Estatuto do Cuidador Informal

O Cuidador Informal viu reconhecida a sua existência em setembro de 2019 (pela Lei nº 100/2019). Contudo, a regulamentação por 2 portarias (nº 2/2020 de 10 de janeiro e nº 64/2020 de 10 de março), veio limitar muitíssimo quem é que pode requerer a obtenção desse estatuto...

Quem pode requerer o Estatuto de Cuidador Informal?
O reconhecimento do cuidador informal é da competência da Segurança Social.


Requisitos (Cuidador):

  • residência em território nacional;

  • idade superior a 18 anos;

  • condições físicas e psicológicas adequadas aos cuidados a prestar à pessoa cuidada;

  • ser cônjuge ou unido de facto, parente ou afim até ao 4.º grau.

  • viver em comunhão de habitação com a pessoa cuidada;

  • prestar cuidados de forma permanente;

  • não exercer atividade profissional remunerada ou outro tipo de atividade incompatível com a prestação de cuidados permanentes à pessoa cuidada;

  • não se encontrar a receber prestações de desemprego;

  • não auferir remuneração pelos cuidados que presta à pessoa cuidada.

 

Requisitos (Pessoa Cuidada):

  • encontrar-se em situação de dependência de terceiros e necessitar de cuidados permanentes;

  • não se encontrar acolhida em resposta social ou de saúde, pública ou privada, em regime residencial.

 

A pessoa cuidada deve ainda ser titular de uma das seguintes prestações:

  • Subsídio por assistência de terceira pessoa;

  • Complemento por dependência de 2.º grau;

  • Complemento por dependência de 1.º grau, desde que, transitoriamente, se encontre acamado ou a necessitar de cuidados permanentes.

Pode obter mais informação sobre o Complemento por dependência ou o Subsídio por assistência de terceira pessoa, na página "Rendimentos do trabalho e/ou pensões e/ou subsídios".

Como se solicita o reconhecimento do Estatuto de Cuidador Informal?
Junto dos serviços da Segurança Social (de preferência, através do portal da Segurança Social Direta), mediante requerimento apresentado e, sempre que possível, com o consentimento da pessoa cuidada.

 

Que vantagens se pode ter, se conseguir o reconhecimento?

O Estatuto reconhece as figuras de cuidador informal principal e de cuidador informal não principal e prevê a possível concessão de um subsídio ao cuidador informal principal.

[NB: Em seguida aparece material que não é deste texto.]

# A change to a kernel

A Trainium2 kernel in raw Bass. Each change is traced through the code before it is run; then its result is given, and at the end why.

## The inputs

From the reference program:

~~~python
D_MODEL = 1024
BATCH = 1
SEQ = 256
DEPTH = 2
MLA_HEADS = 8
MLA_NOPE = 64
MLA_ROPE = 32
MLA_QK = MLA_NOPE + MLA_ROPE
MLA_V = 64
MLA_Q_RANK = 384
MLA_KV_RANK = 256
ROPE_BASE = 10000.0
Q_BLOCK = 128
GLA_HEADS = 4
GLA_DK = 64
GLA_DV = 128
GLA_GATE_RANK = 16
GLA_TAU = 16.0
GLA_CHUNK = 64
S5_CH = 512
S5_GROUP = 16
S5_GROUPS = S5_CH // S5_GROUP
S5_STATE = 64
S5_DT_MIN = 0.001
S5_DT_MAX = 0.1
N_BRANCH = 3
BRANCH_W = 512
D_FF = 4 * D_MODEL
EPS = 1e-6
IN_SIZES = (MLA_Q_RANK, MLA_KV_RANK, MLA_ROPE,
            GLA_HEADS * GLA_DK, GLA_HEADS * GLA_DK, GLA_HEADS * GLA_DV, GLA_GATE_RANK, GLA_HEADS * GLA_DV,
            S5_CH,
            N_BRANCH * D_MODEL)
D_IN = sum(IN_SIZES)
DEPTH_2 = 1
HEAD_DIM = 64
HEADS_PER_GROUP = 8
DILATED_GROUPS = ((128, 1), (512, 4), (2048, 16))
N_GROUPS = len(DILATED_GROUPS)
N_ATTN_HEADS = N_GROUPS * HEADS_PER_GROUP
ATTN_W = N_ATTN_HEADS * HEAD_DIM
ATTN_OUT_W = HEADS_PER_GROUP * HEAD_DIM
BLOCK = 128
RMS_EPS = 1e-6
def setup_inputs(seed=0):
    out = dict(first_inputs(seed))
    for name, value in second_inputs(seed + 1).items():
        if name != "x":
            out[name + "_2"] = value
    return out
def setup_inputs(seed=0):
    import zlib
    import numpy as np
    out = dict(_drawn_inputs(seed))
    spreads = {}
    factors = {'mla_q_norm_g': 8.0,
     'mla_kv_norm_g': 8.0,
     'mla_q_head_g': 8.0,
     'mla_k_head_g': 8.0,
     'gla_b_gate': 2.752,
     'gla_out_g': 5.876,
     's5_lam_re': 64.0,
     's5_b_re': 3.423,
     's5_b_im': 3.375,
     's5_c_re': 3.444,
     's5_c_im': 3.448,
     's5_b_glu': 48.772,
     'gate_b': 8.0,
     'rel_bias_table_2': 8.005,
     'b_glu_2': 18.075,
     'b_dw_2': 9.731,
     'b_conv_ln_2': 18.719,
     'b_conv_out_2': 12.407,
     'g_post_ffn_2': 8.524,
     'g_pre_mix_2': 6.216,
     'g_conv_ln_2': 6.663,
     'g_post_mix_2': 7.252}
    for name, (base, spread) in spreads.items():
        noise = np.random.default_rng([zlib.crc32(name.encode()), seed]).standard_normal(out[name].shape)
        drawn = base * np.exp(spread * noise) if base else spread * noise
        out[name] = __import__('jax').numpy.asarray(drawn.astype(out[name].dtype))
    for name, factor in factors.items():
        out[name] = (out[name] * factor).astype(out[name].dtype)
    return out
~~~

A atribuição e cálculo do subsídio depende da verificação de condições de recurso e só poderá ser atribuído um subsídio por cada agregado familiar.

Este estatuto prevê ainda um conjunto de medidas desenvolvidas pela Saúde, Segurança Social e Autarquias locais, entre outros, que visam apoiar o Cuidador, promovendo o seu bem-estar e equilíbrio emocional e, simultaneamente, potenciando as suas capacidades e facilitando a prestação de cuidados e o bom trato à pessoa cuidada.

 

Todas estas possíveis vantagens estão limitadas, pelo menos até 31 de maio de 2021, aos cidadãos residentes em 30 concelhos ("Projetos-piloto"): Alcoutim, Alvaiázere, Amadora, Arcos de Valdevez, Boticas, Cabeceiras de Basto, Campo Maior, Castelo de Paiva, Coruche, Évora, Figueira da Foz, Fundão, Grândola, Lamego, Mação, Matosinhos, Mértola, Mirando do Corvo, Moita, Montalegre, Mora, Moura, Penafiel, Portimão, Sabugal, Seia, Viana do Castelo, Vieira do Minho, Vila Real, Vimioso.

Pode e deve também obter mais informação junto da Segurança Social, que disponibiliza um Guia Prático do Estatuto do Cuidador Informal.

Em anexo, o vídeo oficial da Segurança Social, com a explicação de passos a dar para requerer o estatuto, bem como 3 vídeos (disponibilizados por gentileza da UCC Barcelos Norte) contendo uma sintética apresentação (não oficial). 

Contactos

e: info@portugalavc.pt

f: facebook.com/pt.avc

t: 928 060 600

(3ª, 5ª e 6ª feira, das 14 às 18 h)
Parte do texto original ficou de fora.